Отпустив прутья, Коля обессиленно осел на пол, повернувшись лицом к двери. Ту всю сплющило и перекосило – дверь не комнаты, но шкафа, дерево лопалось, топорщилось острой щепой.
– …могила голодна всегда. Она будет наполнять самое себя, ибо таков баланс вещей. Если люди в своей алчности и богохульстве оставили пустоту там, где ее быть не должно, то зло, сила бесовская, расставит все по своим местам, но заплачено будет душами невинных. Вспомните, как покарали безбожный Петроград в двадцать третьем за Обводной канал! «Всякий, кто прикоснется к трупу их, нечист будет!» – сказал Господь, но кровавые богопротивники не выказали уважения к древнему захоронению, разворотили гробницу древнюю, чухонскую, мертвецов на свалки свезли, как мусор, а плиты гранитные побили и на поребрики пустили! Великое проклятие навлекли на город – ступают там в воду отчаянные да безумные, зовет их могила, желает уравнять имена с мертвецами!
Слушая этот бред, Коля медленно, но верно мирился со своей судьбой. Подоконник постепенно и настойчиво толкал его в спину, оголенный провод на потолке медленно опускался, будто змея за добычей. Дверь, сдавливаемая стенами с двух сторон, резко треснула пополам и вывалилась. Ненадолго, точно в качестве издевки, показался проход в коридор, такой узкий, что Коля бы и голову не просунул. Обе стены теперь топорщились кирпичами, злобные «позвоночники с глазами», уже не таясь, смотрели на него.
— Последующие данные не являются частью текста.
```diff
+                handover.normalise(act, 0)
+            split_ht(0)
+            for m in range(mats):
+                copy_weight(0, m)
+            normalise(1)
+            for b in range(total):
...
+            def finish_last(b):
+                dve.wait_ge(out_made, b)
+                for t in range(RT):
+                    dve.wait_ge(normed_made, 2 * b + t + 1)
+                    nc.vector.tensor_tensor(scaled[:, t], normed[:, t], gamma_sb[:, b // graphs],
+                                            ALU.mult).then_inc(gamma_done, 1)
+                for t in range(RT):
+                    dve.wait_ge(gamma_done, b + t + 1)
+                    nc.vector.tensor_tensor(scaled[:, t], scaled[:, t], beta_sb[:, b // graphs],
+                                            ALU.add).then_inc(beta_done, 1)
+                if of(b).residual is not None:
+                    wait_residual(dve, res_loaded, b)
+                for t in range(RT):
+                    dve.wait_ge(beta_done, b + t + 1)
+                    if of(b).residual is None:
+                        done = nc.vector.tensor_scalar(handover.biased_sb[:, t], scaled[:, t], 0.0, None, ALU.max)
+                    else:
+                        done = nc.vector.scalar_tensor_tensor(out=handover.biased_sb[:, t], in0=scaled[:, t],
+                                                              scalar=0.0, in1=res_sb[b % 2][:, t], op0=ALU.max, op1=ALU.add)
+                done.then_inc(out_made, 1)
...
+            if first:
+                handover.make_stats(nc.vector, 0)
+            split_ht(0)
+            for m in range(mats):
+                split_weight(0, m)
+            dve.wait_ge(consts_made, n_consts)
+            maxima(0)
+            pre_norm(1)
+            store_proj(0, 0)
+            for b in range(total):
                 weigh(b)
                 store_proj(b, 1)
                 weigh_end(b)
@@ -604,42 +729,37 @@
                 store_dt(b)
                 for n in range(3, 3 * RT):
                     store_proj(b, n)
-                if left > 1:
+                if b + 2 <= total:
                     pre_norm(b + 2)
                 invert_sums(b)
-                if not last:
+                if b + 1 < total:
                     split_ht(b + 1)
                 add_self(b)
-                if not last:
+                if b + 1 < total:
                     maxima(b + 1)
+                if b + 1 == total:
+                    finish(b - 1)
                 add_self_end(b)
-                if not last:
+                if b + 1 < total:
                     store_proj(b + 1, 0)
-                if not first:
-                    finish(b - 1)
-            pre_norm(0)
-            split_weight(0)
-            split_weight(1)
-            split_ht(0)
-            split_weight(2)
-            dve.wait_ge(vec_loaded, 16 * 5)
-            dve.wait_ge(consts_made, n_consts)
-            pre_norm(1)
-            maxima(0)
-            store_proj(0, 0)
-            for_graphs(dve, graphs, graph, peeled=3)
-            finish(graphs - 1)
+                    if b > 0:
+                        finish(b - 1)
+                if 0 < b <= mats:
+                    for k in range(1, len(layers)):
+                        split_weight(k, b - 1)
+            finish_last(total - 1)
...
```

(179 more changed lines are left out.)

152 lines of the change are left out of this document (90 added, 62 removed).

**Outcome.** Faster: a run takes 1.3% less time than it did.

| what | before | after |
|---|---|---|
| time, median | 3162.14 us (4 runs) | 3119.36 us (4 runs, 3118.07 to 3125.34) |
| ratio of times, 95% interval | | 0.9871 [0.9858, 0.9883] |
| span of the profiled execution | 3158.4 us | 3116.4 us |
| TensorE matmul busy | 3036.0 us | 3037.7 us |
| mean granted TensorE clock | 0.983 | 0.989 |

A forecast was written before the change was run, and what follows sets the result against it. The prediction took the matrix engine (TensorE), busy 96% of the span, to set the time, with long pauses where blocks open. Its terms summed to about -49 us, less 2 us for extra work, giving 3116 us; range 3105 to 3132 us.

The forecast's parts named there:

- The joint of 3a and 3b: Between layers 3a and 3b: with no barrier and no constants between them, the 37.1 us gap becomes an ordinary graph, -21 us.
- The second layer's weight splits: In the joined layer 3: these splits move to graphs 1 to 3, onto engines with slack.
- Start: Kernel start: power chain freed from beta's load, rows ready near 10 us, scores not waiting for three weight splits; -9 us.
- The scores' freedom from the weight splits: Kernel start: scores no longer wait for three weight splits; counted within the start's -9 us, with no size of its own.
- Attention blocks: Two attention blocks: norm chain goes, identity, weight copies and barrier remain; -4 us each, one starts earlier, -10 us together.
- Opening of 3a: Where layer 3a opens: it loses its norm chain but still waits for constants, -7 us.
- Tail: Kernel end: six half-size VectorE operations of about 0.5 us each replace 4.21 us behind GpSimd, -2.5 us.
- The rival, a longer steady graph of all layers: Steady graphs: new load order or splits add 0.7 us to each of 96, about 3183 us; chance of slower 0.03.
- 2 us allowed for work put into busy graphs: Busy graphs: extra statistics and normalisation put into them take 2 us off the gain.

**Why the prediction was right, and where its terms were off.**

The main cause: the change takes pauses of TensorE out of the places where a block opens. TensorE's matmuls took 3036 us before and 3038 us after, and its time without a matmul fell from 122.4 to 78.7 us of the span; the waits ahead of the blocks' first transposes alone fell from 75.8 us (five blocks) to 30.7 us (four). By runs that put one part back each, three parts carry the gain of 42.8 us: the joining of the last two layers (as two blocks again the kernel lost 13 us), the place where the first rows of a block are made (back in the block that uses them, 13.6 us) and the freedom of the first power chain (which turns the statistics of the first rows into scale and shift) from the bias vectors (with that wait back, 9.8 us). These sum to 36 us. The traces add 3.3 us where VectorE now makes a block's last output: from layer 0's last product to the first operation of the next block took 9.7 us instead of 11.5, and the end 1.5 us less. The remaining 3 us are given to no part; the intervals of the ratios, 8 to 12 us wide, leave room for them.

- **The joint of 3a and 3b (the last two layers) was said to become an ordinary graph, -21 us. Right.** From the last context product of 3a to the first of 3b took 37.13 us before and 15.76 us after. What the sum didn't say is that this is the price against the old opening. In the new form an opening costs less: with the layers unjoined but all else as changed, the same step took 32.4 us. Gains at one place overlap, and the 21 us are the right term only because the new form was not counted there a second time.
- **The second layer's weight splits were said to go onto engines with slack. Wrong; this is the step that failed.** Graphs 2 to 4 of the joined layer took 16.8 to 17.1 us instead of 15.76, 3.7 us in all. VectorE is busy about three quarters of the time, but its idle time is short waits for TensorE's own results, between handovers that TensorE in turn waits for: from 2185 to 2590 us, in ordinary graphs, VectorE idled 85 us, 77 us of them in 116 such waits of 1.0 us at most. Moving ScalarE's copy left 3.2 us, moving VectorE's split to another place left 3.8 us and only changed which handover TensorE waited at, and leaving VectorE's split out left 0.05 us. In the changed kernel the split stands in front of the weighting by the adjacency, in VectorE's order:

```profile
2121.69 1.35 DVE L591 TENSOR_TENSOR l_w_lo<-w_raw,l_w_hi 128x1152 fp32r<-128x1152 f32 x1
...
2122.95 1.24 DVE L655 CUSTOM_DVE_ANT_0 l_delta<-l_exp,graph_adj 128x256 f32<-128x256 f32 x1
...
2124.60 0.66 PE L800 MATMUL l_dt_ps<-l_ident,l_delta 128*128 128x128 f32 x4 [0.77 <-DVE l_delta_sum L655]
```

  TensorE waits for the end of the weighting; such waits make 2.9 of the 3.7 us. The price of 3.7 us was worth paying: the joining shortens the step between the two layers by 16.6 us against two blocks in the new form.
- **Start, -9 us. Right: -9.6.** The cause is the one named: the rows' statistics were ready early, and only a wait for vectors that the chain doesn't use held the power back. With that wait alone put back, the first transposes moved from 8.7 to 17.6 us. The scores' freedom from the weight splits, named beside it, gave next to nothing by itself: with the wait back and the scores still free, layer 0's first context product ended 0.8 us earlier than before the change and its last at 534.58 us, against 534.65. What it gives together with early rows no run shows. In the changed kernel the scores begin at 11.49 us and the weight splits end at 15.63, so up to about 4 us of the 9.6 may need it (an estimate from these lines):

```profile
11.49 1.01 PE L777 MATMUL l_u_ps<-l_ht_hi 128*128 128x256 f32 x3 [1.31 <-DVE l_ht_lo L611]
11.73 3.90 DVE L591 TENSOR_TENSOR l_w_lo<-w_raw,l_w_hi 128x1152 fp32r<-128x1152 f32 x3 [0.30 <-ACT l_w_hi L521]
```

– А бабушка та несчастная, что одна осталась, парализованная! Вот уж кто хотел пустоту заполнить! Так, что ковер весь по ниточке распустила и съела – да-да! Природа не терпит пустоты! Господь не терпит пустоты! Как мужчина заполняет пустоту в теле женщины, так труп должен заполнять пустоту могилы! – надрывался по радио уже не поп, а какое-то странное многоголосье. На секунду Колe даже послышалось, что в нем есть и Наташкин голос тоже.
Что она услышала от него напоследок? Слова любви? Какую-нибудь глупую романтичную ерунду, которую шепчут друг другу летними ночами влюбленные? Или просто что-то незначительное, что поди еще упомни?